Landsat 8 data and spectral variables for modeling biomass

Two Landsat 8 surface reflectance climate data record (CDR) images, with 30 m resolution, (Worldwide Reference System 2: path 166 and row 66 and 67) were acquired through the USGS Earth Explorer (earthexplorer.usgs.gov). Both images were from 31 July 2014, and were almost cloud free over the study area. The data acquisition date corresponded to the cool early dry season [44], which is expected to offer a good contrast between understory vegetation and the woody biomass for open woodland, as the understory vegetation begins to dry off. The two images were pre-processed by the provider, i.e., corrected for atmospheric conditions and topography, and with cloud and cloud shadow masking. The CDR data were derived from Landsat 8 Operational Land Imager (OLI) using Landsat Ecosystem Disturbance Adaptive Processing System (LEDAPS) software [45], which applies moderate resolution imaging spectroradiometer (MODIS) atmospheric correction routines to Level-1 scenes [46].

For each NAFORMA plot, we extracted seven spectral reflectance values (bands 1–7) from the pixel containing the plot center, using the default extraction procedure in ArcGIS The surface reflectance specification and the center wavelengths of each Landsat 8 band are available in [46]. We also tested a second approach which extracts the weighted mean value of the four nearest pixels, weighting the contribution of each pixel by its fraction of the 707 m2 plot area. The second approach was thought to reduce sampling error in the case of spatial mis-registration of the image. However, a paired t test for the differences between spectral indices developed based on the values extracted using the two extraction methods did not show any significant difference (p > 0.05). Furthermore, the spectral variables from the two methods produced similar correlation coefficients with biomass, with no gain in using the second approach which was finally discarded.

Seven spectral indices (Table 2) were calculated using the different spectral band combinations.
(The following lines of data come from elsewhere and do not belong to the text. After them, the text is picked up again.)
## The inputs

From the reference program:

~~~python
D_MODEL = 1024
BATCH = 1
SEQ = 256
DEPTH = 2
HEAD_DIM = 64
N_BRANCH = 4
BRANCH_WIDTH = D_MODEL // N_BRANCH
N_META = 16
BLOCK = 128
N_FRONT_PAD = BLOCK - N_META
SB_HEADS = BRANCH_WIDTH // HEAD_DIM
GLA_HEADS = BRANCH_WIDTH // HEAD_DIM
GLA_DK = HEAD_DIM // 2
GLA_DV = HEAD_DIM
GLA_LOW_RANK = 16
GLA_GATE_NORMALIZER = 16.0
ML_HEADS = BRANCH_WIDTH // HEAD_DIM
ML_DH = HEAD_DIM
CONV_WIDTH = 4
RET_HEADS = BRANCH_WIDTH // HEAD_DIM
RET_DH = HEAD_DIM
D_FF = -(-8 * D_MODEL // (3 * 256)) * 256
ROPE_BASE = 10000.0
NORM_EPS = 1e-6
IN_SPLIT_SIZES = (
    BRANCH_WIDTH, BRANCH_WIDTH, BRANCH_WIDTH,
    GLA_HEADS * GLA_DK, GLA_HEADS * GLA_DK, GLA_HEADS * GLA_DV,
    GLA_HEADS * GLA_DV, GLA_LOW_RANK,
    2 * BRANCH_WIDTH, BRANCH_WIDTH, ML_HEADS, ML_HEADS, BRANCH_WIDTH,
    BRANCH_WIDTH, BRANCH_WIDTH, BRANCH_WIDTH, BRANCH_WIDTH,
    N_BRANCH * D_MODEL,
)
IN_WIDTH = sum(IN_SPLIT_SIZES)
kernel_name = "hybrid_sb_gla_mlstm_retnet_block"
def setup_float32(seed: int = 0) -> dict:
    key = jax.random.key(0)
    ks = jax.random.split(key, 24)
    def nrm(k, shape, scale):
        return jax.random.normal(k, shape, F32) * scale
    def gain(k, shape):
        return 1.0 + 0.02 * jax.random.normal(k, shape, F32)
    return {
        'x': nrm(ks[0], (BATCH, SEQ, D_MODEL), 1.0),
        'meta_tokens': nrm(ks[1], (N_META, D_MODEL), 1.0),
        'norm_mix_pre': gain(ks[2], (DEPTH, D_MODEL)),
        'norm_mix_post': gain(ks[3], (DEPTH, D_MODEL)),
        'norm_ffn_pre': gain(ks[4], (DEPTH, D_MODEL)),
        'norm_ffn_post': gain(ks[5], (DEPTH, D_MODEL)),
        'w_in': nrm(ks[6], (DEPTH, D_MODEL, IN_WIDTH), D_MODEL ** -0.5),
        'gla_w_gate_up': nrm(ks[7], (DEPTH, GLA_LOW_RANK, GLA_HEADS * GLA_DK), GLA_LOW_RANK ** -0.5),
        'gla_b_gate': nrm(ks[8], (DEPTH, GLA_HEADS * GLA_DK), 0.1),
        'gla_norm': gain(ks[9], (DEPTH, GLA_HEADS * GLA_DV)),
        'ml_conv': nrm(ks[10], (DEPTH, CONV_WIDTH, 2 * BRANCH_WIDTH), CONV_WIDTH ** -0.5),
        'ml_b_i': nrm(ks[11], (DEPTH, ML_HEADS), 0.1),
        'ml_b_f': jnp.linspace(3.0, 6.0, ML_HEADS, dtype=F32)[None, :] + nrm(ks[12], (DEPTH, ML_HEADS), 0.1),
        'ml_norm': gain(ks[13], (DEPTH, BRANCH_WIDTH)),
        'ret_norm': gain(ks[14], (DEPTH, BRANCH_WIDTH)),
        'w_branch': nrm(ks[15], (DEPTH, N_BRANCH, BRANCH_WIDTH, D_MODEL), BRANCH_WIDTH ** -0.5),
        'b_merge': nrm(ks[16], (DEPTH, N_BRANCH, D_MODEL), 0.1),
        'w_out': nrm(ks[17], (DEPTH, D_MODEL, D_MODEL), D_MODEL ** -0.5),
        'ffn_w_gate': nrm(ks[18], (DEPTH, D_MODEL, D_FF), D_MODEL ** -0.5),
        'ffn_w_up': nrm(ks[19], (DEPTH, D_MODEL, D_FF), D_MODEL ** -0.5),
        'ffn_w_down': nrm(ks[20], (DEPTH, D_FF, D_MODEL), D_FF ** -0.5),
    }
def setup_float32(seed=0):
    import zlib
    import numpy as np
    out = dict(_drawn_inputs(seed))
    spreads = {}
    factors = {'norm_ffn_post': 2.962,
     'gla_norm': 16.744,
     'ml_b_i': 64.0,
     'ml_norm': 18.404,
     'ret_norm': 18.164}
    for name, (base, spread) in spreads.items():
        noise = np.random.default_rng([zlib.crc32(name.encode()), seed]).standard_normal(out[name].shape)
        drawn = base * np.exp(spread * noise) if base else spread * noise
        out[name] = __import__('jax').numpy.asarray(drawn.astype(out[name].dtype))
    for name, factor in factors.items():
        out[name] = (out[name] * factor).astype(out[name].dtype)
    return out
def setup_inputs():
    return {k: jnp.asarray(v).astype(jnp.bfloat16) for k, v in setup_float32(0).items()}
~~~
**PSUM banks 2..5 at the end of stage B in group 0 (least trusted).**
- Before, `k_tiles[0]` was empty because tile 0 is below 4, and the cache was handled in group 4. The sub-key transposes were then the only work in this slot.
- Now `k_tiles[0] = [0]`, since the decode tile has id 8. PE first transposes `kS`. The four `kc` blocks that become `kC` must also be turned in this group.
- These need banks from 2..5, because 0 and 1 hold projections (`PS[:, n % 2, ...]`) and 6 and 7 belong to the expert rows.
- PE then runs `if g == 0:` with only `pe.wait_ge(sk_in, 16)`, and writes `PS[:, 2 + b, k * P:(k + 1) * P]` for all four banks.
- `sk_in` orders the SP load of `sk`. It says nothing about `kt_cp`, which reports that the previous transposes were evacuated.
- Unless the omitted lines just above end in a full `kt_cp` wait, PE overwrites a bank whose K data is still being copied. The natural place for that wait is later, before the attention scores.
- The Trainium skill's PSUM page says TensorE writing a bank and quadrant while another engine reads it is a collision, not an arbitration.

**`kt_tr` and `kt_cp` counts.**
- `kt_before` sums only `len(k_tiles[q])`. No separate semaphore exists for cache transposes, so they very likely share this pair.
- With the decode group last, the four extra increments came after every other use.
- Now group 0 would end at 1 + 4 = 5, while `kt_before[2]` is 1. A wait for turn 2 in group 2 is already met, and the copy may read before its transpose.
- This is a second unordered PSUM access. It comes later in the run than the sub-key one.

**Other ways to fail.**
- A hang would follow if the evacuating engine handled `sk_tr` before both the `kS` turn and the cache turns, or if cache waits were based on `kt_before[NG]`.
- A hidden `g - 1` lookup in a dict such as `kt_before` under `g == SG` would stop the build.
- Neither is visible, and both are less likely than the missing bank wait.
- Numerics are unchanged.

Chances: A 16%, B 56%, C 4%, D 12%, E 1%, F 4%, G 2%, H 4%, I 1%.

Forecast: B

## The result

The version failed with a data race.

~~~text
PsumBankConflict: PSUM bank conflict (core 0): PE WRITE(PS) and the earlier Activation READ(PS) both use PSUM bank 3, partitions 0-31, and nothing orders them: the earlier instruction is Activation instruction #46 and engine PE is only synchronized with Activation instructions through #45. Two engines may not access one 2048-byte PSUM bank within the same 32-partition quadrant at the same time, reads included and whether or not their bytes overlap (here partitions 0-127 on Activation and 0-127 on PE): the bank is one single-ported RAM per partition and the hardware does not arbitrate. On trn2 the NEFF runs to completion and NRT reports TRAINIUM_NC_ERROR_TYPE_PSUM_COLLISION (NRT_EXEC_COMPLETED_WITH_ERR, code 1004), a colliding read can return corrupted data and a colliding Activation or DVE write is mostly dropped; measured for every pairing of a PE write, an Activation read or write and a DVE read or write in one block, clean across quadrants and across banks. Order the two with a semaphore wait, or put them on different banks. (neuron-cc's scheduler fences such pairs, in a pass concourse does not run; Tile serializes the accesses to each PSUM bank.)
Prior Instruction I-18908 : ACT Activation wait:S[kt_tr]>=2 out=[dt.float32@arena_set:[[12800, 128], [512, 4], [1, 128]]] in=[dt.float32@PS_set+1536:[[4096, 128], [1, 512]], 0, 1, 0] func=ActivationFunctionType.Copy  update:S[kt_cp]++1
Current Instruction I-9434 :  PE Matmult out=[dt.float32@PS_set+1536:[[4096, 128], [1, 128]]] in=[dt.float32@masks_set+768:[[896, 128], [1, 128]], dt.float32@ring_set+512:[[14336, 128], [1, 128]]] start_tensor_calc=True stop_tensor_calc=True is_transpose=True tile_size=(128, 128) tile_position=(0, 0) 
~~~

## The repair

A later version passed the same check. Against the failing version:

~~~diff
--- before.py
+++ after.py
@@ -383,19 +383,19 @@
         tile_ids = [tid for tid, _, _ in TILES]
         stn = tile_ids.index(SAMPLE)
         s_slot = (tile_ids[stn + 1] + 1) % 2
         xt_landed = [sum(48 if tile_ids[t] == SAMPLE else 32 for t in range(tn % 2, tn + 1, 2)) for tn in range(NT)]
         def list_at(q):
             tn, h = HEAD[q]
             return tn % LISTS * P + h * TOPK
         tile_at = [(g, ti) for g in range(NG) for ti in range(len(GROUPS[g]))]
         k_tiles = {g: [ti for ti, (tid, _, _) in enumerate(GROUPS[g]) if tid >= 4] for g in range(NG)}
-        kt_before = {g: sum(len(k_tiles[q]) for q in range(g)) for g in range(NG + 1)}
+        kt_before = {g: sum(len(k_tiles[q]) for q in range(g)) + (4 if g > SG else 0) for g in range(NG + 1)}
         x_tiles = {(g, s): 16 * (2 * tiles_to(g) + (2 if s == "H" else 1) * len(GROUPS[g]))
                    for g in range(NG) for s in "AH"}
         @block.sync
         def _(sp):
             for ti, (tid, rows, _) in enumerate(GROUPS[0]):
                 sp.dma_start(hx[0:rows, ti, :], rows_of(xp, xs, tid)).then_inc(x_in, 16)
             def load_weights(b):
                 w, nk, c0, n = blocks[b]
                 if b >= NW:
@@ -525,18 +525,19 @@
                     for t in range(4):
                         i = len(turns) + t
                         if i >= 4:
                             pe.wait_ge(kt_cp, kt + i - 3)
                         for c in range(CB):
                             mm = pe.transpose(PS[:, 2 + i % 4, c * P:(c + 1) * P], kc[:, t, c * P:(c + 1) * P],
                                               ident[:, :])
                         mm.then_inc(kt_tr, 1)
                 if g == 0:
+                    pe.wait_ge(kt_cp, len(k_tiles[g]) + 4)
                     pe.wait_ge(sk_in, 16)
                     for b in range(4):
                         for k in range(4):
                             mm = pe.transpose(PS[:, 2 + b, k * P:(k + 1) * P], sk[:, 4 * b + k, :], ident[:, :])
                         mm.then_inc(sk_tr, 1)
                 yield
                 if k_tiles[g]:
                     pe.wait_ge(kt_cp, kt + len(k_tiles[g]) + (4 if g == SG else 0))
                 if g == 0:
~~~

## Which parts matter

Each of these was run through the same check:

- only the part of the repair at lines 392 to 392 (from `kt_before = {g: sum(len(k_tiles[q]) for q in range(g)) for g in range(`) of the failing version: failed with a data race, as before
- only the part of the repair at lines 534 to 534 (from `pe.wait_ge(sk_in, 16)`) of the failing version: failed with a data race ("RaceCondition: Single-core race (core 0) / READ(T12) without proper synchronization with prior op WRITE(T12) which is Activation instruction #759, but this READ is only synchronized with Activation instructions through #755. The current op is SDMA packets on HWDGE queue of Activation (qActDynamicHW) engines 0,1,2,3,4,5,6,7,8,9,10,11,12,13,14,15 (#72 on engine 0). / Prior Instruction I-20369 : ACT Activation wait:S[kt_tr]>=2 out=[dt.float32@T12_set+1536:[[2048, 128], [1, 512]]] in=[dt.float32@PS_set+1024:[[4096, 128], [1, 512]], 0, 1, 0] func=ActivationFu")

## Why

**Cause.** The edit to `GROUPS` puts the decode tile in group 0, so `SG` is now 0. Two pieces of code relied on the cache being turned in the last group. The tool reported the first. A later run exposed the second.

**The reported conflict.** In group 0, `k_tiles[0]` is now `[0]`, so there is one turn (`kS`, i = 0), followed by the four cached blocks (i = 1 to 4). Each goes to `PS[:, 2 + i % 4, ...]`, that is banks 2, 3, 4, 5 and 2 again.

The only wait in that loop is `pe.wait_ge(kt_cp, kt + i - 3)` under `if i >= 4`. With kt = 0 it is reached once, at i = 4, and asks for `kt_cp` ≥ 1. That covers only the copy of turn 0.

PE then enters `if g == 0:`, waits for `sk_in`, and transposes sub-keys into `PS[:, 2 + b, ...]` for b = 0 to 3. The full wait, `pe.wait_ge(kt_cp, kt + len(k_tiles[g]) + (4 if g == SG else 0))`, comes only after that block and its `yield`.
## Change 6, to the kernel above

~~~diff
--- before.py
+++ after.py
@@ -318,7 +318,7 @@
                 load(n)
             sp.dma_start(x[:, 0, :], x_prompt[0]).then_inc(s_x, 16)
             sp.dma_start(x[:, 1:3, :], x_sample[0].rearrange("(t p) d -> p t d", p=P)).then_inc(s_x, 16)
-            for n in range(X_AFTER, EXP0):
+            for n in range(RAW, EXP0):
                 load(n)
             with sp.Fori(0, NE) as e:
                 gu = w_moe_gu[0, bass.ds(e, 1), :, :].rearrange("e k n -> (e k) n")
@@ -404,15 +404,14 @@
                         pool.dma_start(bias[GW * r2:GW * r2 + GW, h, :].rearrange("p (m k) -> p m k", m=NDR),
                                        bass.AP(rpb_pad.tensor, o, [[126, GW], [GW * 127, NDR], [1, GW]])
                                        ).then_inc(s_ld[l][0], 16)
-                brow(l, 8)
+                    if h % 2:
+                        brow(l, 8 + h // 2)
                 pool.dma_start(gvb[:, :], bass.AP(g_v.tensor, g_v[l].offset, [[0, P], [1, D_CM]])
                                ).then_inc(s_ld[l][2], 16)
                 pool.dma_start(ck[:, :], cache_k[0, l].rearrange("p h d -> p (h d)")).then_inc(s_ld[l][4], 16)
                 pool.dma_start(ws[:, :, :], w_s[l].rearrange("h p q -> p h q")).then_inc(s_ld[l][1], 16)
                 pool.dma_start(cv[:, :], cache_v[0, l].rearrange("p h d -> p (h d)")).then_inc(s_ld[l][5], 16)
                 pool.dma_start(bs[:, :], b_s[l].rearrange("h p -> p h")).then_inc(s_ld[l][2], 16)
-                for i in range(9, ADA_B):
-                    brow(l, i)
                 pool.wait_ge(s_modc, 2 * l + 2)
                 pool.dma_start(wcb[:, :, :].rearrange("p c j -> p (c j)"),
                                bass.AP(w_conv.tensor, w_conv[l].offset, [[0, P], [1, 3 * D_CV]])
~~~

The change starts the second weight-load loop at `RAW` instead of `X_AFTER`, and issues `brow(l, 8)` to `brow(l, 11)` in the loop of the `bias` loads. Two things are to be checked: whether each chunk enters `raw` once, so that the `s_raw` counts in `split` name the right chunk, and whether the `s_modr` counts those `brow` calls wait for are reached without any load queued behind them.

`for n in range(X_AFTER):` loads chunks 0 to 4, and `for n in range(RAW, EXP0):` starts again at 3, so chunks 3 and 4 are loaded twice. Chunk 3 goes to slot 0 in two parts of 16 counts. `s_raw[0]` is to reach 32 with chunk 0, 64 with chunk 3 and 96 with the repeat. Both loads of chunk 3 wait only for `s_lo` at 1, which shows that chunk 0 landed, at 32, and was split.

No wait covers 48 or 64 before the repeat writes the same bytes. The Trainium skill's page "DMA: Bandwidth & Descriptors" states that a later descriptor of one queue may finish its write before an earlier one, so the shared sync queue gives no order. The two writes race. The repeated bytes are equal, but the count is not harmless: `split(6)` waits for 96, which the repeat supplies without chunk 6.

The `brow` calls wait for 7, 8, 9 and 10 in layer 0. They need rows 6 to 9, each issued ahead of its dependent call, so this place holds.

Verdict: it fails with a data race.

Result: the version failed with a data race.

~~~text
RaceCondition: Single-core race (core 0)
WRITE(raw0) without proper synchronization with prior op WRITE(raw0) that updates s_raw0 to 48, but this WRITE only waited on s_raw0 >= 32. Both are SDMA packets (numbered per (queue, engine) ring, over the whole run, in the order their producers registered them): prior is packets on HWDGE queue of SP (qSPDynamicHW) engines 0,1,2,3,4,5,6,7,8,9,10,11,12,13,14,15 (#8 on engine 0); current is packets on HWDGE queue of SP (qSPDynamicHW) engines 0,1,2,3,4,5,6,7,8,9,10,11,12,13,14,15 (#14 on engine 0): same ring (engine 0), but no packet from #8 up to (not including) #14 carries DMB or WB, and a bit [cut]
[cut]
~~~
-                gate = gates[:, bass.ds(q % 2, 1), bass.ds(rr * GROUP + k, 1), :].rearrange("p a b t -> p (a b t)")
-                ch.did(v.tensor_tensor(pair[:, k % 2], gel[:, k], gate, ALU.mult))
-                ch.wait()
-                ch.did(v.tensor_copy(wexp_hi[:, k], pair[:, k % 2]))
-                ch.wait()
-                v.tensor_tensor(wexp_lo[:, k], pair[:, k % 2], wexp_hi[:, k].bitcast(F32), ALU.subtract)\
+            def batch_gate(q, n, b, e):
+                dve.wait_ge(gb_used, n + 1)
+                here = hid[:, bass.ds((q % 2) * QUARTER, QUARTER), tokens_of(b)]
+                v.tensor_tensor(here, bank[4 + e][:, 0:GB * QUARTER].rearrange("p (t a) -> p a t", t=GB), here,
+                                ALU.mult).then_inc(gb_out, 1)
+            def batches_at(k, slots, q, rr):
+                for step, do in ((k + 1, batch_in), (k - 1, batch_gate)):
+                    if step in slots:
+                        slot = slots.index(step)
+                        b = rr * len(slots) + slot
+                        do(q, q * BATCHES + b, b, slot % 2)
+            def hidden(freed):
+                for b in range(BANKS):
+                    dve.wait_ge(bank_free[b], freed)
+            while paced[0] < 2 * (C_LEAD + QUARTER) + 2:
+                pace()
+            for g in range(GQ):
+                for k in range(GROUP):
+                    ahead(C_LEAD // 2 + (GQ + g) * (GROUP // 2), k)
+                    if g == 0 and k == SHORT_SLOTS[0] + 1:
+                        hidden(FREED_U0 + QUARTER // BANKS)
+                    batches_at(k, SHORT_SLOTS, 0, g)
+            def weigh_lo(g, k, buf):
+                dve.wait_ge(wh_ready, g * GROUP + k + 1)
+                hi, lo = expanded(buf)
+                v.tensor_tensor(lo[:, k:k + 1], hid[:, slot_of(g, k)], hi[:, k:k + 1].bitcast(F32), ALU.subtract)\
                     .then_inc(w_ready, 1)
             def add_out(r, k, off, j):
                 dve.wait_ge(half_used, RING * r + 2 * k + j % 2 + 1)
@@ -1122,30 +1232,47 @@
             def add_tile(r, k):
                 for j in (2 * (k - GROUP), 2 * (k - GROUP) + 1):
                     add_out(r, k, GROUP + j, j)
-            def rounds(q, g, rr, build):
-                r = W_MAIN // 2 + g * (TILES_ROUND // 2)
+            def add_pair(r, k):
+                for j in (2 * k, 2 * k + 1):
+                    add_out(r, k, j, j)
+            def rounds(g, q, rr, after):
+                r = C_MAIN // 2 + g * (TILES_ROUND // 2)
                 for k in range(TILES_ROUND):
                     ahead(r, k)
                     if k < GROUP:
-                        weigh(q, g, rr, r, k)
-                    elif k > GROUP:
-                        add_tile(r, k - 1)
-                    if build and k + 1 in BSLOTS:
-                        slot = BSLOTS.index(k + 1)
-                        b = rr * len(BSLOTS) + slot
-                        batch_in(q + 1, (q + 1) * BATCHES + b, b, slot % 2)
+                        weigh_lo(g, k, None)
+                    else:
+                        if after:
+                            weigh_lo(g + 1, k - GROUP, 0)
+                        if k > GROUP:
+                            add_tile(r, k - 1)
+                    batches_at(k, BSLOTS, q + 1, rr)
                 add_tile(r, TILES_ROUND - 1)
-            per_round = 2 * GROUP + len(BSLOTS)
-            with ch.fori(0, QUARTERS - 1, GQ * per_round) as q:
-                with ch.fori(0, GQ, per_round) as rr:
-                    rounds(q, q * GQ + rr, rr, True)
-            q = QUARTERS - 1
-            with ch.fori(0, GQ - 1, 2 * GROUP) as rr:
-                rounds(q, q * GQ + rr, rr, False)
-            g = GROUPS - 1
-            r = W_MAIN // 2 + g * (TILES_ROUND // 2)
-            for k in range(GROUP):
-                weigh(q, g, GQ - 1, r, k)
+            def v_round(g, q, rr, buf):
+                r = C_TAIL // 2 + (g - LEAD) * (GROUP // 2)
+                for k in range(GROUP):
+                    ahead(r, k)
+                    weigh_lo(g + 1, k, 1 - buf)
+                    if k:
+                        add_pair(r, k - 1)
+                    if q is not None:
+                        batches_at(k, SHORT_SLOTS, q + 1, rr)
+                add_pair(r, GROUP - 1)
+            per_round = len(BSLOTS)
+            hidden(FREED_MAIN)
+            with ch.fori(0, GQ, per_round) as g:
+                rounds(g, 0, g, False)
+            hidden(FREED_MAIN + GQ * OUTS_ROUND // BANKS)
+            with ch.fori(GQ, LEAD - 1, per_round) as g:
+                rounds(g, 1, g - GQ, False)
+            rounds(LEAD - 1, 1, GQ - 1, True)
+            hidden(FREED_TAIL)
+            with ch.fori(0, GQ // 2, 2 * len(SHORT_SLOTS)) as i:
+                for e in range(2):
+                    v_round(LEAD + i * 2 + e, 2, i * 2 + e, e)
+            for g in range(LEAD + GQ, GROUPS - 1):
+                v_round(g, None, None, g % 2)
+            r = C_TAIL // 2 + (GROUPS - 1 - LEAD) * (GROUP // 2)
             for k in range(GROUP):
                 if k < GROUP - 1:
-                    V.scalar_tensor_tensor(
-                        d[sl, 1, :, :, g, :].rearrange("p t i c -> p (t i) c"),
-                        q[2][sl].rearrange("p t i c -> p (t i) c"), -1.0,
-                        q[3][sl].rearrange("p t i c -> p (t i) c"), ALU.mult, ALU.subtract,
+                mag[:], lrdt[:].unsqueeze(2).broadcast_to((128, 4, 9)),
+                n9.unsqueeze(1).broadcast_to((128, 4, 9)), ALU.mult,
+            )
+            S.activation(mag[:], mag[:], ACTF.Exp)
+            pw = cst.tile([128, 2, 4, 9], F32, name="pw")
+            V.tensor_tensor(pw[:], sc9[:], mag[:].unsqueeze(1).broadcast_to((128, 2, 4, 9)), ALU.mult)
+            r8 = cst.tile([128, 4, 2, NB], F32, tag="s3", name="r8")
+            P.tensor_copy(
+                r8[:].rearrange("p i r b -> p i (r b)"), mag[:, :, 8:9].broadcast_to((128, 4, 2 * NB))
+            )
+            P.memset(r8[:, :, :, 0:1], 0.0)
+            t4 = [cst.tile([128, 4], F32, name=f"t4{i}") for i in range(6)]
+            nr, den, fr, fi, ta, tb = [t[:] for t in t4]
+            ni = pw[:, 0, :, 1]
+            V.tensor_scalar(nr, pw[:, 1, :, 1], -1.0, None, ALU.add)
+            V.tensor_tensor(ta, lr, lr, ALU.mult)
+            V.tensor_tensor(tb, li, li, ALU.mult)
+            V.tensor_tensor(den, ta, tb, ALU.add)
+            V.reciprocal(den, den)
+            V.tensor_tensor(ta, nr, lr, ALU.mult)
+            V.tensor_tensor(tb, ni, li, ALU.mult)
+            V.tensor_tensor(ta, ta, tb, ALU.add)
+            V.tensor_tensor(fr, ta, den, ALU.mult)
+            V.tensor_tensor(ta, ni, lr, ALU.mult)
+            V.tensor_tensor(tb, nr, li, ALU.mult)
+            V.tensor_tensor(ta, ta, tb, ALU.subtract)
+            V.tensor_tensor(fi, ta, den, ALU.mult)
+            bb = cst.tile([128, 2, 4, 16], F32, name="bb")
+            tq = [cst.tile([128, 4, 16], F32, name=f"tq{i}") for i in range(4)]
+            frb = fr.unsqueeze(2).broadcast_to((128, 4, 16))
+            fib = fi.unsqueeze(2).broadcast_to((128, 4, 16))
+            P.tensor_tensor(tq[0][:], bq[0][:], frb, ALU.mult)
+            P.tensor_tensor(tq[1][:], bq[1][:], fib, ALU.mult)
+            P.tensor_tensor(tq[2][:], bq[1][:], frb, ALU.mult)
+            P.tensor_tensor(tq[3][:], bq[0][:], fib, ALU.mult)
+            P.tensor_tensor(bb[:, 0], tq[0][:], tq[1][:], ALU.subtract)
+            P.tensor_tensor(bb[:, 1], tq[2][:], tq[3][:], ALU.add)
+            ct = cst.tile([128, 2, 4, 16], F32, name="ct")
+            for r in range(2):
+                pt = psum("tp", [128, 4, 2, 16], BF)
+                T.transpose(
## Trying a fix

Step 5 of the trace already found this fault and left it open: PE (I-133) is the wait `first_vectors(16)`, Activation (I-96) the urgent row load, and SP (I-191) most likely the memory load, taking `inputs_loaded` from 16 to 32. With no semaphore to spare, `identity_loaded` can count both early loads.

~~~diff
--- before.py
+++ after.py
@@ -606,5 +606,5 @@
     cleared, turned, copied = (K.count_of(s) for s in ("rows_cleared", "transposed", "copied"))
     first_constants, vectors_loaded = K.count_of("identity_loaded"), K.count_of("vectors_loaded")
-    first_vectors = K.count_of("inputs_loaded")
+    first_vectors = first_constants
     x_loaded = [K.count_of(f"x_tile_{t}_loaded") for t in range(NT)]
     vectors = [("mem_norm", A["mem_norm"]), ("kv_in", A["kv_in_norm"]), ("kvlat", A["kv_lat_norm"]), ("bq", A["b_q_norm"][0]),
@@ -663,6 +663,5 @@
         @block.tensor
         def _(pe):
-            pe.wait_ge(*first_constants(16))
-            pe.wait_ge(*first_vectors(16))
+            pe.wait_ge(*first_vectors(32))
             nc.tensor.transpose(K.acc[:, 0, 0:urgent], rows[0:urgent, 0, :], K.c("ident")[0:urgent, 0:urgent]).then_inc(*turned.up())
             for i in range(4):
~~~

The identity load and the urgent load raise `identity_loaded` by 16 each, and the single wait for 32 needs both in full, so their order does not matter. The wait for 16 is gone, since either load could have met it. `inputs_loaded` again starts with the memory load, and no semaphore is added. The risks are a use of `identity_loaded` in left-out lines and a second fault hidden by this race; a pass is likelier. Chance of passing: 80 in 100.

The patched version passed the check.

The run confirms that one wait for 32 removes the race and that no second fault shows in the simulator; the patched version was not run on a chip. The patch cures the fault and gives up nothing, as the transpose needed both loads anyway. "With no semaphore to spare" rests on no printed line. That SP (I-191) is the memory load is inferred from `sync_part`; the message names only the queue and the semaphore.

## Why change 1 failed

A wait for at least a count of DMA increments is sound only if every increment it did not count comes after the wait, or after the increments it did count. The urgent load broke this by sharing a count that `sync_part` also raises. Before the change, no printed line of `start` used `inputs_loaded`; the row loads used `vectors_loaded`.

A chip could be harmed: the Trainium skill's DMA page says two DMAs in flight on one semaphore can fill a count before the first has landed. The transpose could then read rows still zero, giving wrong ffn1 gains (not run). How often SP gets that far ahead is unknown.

These particular indices were selected not only because they are related to land surface features and vegetation biomass, but also because they have some advantages for practical applications since they are readily provided from the USGS on demand [46].

Table 2 Spectral indices derived from the spectral band reflectance values

Model development

In order to examine the relationship between TLB and the 14 spectral variables (seven spectral bands and seven spectral indices in Table 2), we calculated Pearson’s correlation coefficient (ρ), and also visually analyzed the scatter plots of TLB against those spectral variables. All the 14 spectral variables correlated significantly with TLB, but they were also highly inter-correlated (p < 0.005). The latter would lead to a multicollinearity problem, if those variables were used simultaneously as predictor variables in a regression model. We, therefore, evaluated the strength of the relationship between TLB and each spectral variable using correlation and preliminary regression analysis to select the best explanatory variable for model development.

As a means to understand the form of the relationship between TLB and the spectral variables, we aggregated the plots in the respective clusters and graphically evaluated the scatter plots of TLB against the spectral values. While the aggregated cluster level data were used for graphical analysis, data from the individual plots (n = 500) were used for the final model development.

The scatter plots of the TLB against the spectral values suggested linear models may sufficiently describe the relationships. Due to the hierarchical structure of the data (plots nested in clusters) a linear mixed modeling approach was appropriate [cf., 54, 55]. We evaluated alternative mixed models with the random intercept, random slopes or both, on the basis of improvements in Akaike’s Information Criterion (AIC) and the Bayesian Information Criterion (BIC). The mixed models with random intercept and slope (that varies with cluster) (Eq. 4) produced the smallest AIC and BIC.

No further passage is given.